JAKARTA, KOMPAS.com - Undang-undang No. 17 Tahun 2014 tentang MPR, DPR, DPRD, dan DPD (MD3) yang disahkan pada rapat paripurna, Senin (14/2/2018) kemarin, memuat sejumlah pasal yang dinilai membuat DPR kian tak tersentuh.
Peneliti Forum Masyarakat Peduli Parlemen Indonesia (Formappi) Lucius Karus menilai DPR nampak menutupi pembahasan sejumlah pasal yang membuat mereka kian tak tersentuh dengan alasan hanya merevisi pasal terkait penambahan jumlah Pimpinan DPR dan MPR.
"Maka muncul misalnya ketentuan yang mewajibkan polisi melakukan pemanggilan paksa kepada pihak yang diputuskan DPR untuk hadir dalam rapat atau sidang di DPR," kata Lucius melalui pesan singkat, Senin (12/2/2018).
"Juga muncul keinginan DPR agar terkait proses hukum atas mereka, penegak hukum harus mengantongi rekomendasi MKD dan izin Presiden," lanjut dia.
Selain itu, ada pula pasal lain tentang penghinaan parlemen dimana MKD bisa mengambil langkah hukum terhadap pihak yang menghina kehormatan DPR.
(Baca juga: Revisi UU MD3 Diketok, Bukti DPR Sibuk Bagi-Bagi Jatah Kursi)
Berikut sejumlah pasal yang dinilai bermasalah dan membut DPR semakin tak tersentuh dalam Undang-undang MD3:
Pasal 73
Dalam klausul Pasal 73 revisi Undang-Undang Nomor 17 Tahun 2014 tentang MPR, DPR, DPD, dan DPRD (UU MD3) itu, ditambahkan frase "wajib" bagi polisi membantu memanggil paksa pihak yang diperiksa DPR, namun enggan datang.

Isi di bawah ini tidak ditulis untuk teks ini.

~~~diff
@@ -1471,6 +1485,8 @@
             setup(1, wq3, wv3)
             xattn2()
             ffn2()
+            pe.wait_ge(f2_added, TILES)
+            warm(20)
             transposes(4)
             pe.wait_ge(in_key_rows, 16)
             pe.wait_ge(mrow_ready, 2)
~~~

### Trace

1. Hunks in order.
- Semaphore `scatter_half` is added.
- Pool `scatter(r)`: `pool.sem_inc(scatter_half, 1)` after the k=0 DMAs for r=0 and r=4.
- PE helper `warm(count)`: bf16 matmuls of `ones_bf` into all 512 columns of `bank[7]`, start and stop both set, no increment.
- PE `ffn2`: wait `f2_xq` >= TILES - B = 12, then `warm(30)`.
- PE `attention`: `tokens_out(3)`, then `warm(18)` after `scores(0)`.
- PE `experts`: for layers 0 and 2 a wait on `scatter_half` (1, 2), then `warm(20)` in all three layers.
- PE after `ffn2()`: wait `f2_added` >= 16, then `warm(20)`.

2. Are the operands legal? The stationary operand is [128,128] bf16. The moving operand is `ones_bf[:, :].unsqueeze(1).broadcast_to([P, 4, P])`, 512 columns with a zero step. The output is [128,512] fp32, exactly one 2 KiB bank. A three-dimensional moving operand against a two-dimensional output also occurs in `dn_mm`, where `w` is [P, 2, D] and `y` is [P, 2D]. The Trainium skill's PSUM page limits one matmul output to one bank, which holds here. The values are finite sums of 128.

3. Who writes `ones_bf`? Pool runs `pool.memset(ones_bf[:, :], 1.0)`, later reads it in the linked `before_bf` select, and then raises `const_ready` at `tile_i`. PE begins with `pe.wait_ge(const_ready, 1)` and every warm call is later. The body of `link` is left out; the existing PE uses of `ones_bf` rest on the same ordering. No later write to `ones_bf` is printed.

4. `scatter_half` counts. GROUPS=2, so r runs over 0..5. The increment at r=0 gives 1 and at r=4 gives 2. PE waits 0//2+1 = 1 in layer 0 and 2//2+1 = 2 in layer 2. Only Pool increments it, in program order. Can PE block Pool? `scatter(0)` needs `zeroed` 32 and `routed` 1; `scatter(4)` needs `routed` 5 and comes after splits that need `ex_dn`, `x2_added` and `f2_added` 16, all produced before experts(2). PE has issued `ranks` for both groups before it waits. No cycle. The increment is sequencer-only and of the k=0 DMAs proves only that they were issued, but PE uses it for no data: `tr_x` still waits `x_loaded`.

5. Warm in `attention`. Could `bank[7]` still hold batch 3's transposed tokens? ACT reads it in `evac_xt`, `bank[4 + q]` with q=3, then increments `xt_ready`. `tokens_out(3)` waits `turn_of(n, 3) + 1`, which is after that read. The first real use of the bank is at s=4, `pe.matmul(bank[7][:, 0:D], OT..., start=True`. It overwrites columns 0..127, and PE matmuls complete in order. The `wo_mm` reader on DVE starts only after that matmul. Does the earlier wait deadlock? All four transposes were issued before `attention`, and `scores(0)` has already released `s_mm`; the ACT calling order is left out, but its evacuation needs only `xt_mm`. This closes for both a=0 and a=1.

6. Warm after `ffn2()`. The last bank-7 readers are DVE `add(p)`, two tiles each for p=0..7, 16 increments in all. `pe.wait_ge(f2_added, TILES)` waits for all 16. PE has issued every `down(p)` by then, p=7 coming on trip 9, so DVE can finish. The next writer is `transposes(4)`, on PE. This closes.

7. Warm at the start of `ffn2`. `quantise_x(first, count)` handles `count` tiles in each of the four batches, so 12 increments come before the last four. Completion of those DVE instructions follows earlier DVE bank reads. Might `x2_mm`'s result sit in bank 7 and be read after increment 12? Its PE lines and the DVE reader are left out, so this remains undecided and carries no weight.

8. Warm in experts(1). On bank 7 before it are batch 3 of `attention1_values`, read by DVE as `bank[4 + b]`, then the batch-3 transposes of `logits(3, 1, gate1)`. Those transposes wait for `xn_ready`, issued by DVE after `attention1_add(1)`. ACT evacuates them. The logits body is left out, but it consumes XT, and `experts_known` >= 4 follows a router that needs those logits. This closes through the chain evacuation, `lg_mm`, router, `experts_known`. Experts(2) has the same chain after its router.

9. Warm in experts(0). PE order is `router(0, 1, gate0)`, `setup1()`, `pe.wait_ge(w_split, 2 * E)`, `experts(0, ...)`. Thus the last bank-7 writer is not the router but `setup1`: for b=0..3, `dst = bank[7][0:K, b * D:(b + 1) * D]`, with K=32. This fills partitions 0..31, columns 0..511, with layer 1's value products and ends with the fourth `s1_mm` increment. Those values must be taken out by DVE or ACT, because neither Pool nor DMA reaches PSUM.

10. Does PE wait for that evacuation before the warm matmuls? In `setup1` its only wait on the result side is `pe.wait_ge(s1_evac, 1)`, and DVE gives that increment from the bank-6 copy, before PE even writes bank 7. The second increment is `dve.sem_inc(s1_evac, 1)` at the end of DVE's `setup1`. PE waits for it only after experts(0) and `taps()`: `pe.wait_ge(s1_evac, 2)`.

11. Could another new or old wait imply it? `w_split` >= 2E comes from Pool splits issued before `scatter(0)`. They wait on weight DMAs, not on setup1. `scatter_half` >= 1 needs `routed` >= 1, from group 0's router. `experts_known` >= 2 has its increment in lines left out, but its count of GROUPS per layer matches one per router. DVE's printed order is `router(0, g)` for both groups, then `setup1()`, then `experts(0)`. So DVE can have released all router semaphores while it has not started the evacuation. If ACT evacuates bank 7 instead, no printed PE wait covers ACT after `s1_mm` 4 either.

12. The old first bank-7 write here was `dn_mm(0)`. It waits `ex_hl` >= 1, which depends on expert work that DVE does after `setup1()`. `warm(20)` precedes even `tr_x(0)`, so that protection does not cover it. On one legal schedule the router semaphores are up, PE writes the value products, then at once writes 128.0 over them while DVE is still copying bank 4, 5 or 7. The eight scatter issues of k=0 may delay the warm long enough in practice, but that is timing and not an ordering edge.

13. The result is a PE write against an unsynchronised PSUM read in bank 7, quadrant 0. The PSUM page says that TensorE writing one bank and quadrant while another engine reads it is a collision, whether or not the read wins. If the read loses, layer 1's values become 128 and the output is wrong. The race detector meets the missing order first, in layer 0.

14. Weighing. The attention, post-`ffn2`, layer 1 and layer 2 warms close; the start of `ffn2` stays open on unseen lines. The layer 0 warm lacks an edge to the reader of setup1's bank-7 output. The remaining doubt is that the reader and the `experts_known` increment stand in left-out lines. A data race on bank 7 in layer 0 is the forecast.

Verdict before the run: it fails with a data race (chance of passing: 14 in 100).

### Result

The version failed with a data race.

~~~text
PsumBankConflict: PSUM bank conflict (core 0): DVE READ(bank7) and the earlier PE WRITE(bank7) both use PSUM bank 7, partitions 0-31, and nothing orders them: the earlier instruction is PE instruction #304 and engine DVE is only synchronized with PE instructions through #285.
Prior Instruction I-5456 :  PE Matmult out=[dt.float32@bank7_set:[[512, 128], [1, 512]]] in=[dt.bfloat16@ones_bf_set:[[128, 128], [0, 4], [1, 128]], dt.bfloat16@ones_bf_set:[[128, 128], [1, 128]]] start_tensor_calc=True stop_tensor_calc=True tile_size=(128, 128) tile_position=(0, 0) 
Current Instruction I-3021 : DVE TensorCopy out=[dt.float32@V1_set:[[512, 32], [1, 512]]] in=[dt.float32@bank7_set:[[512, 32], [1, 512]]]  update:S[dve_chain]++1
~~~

Ketua Badan Legislasi DPR sekaligus Ketua Panitia Kerja (Panja) revisi UU MD3 Supratman Andi Agtas mengatakan, penambahan frase "wajib" dalam hal pemanggilan paksa salah satunya terinspirasi saat Komisi III memanggil gubernur.

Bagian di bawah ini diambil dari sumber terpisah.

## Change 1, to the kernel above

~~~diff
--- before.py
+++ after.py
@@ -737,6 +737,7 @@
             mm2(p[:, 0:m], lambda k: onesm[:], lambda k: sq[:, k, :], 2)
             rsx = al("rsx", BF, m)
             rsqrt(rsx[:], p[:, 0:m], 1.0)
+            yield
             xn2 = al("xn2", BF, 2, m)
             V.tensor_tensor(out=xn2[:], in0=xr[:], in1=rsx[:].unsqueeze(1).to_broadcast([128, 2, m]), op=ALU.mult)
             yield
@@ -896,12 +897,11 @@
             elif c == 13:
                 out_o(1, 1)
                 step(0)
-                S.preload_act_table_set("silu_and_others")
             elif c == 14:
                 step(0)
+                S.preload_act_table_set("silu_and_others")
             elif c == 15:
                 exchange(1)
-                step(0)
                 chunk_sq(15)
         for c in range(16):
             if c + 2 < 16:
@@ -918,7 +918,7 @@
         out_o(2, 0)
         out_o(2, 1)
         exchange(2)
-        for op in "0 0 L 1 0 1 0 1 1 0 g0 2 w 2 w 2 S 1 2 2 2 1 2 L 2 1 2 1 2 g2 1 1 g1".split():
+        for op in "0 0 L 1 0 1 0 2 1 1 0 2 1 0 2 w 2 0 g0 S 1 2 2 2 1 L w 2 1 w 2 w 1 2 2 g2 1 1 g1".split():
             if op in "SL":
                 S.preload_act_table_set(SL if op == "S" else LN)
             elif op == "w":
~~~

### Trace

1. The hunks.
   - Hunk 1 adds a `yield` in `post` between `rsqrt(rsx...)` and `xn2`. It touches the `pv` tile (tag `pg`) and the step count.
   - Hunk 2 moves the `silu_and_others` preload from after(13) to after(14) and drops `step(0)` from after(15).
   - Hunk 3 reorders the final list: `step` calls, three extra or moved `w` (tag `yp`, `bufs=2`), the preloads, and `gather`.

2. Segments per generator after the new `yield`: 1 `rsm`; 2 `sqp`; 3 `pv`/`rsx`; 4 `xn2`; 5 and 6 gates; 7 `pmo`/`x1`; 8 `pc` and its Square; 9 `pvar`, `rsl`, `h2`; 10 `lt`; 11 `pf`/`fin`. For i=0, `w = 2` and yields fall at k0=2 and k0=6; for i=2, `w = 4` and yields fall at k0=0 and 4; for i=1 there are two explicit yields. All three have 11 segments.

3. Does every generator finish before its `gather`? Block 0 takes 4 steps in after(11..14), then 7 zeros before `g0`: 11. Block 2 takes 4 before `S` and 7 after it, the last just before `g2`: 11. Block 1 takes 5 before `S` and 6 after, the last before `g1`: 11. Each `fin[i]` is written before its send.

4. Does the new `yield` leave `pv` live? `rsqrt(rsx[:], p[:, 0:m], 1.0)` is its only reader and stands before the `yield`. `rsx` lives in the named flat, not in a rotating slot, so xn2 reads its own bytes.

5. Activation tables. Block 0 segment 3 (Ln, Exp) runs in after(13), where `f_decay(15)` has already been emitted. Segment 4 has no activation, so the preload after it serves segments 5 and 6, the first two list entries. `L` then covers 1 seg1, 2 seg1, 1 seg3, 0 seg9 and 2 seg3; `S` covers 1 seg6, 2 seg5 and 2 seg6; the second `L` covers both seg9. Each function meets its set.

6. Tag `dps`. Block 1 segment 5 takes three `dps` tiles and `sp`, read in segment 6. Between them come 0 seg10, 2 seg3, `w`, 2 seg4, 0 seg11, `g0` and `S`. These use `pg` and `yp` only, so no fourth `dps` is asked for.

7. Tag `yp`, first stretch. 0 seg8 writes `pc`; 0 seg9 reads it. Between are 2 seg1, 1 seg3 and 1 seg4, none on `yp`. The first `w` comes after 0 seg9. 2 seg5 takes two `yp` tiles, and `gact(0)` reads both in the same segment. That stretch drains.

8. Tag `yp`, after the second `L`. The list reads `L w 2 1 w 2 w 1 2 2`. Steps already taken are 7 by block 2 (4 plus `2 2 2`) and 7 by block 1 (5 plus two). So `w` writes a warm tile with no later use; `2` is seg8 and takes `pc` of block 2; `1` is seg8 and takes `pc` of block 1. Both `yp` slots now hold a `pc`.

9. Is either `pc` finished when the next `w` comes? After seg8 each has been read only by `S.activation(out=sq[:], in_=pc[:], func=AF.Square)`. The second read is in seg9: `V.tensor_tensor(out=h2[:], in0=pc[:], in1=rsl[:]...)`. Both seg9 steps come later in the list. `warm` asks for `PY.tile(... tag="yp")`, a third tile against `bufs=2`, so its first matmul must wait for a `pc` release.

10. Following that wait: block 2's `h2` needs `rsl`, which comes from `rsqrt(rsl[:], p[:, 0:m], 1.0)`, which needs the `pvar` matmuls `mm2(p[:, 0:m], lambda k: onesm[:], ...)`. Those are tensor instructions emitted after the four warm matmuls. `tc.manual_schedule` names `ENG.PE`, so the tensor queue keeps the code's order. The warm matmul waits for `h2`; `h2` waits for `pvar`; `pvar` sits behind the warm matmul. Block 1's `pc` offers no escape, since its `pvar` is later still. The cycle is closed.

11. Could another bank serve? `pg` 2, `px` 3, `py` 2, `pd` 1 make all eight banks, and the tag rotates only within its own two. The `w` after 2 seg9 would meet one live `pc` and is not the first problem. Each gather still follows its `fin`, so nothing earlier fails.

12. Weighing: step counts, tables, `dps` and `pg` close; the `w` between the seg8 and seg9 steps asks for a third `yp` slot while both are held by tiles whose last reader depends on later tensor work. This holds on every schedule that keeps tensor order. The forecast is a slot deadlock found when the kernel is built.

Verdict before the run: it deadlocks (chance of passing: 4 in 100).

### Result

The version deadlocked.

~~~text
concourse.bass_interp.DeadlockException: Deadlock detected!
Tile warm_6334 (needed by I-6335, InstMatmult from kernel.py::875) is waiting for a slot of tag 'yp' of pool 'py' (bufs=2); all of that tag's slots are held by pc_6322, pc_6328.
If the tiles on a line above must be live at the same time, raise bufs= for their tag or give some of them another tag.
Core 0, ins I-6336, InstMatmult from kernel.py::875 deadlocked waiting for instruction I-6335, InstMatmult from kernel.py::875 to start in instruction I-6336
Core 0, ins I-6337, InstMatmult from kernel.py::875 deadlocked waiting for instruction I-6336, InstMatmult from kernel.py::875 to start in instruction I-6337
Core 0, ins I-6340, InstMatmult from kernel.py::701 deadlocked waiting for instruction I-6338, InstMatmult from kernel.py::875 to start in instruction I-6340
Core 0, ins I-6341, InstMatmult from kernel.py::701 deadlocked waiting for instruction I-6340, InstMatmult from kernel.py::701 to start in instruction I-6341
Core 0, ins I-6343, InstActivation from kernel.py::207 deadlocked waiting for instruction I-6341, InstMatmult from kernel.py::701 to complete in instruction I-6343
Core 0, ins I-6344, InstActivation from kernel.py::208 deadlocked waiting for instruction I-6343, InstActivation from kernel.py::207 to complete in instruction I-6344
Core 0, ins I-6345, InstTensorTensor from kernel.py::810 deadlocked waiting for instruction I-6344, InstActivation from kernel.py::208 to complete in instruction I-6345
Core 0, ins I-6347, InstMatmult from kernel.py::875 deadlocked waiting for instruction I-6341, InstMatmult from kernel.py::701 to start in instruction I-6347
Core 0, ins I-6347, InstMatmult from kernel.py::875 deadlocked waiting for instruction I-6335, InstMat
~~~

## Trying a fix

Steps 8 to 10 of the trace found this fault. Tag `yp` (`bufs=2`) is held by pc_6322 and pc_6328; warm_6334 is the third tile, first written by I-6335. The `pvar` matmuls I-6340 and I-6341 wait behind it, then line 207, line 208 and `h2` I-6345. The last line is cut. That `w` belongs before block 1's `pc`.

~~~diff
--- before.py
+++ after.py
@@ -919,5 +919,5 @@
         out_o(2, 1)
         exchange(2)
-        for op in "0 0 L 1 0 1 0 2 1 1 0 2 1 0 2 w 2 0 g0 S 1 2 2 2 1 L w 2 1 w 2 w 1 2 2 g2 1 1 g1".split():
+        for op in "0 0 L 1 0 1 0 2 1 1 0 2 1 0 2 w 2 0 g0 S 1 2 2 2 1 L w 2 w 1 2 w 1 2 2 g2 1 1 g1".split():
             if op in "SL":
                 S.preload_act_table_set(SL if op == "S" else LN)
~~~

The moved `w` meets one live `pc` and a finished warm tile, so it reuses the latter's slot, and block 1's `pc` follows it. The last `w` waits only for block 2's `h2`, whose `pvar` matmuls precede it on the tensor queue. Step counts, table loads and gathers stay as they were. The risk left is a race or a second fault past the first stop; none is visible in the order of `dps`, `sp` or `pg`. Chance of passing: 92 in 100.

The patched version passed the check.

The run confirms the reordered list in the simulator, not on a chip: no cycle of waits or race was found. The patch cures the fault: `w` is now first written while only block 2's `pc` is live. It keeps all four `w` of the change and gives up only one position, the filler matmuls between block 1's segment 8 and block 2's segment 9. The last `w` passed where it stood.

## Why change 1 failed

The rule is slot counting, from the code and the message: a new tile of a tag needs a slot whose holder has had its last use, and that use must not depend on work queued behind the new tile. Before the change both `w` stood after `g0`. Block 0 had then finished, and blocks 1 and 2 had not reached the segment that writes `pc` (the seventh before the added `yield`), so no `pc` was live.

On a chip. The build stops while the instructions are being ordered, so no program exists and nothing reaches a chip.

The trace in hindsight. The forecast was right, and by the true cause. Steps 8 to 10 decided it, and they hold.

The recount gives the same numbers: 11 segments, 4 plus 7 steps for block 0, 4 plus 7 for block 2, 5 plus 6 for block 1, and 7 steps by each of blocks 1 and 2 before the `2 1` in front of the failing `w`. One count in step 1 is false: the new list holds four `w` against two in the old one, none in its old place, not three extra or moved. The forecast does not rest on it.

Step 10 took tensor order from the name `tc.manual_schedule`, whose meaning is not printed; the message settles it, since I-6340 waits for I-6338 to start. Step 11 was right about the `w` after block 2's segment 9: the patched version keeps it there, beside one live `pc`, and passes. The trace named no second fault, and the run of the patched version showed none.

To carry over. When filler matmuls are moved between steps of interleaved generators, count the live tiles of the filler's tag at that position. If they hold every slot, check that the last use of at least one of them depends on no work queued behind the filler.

Saat itu gubernur yang dipanggil tak kunjung hadir memenuhi undangan rapat dengar pendapat.
Selain itu, DPR juga melihat polemik Panitia Khusus (Pansus) Angket Komisi Pemberantasan Korupsi (KPK) yang tak bisa menghadirkan lembaga antirasuah tersebut.
"Kemarin itu kan berlaku menyiasati apa yang terjadi bukan hanya dalam Pansus Angket. Itu yang kedua. Tapi ada satu pemanggilan yang dilakukan Komisi III terhadap seorang gubernur yang sampai hari ini tidak hadir di DPR. Itu pemicunya," kata Supratman usai rapat di Kompleks Parlemen, Senayan, Jakarta, Kamis (8/2/2018).
(Baca juga: DPR Secara Berjemaah Membunuh Demokrasi Lewat UU MD3)
Ia mengatakan, nantinya ketentuan itu akan diperkuat dengan ketentuan tambahan berupa Peraturan Kapolri (Perkap).
Penambahan frase "wajib", lanjut Supratman, merupakan respons atas kegamangan Kapolri saat dimintai Pansus Angket memanggil paksa KPK.
Bahkan dalam ayat 6 pasal tersebut, polisi berhak menyandera pihak yang menolak hadir diperiksa DPR paling lama 30 hari. Nantinya ketentuan penyanderaan akan dibakukan dalam Peraturan Kapolri.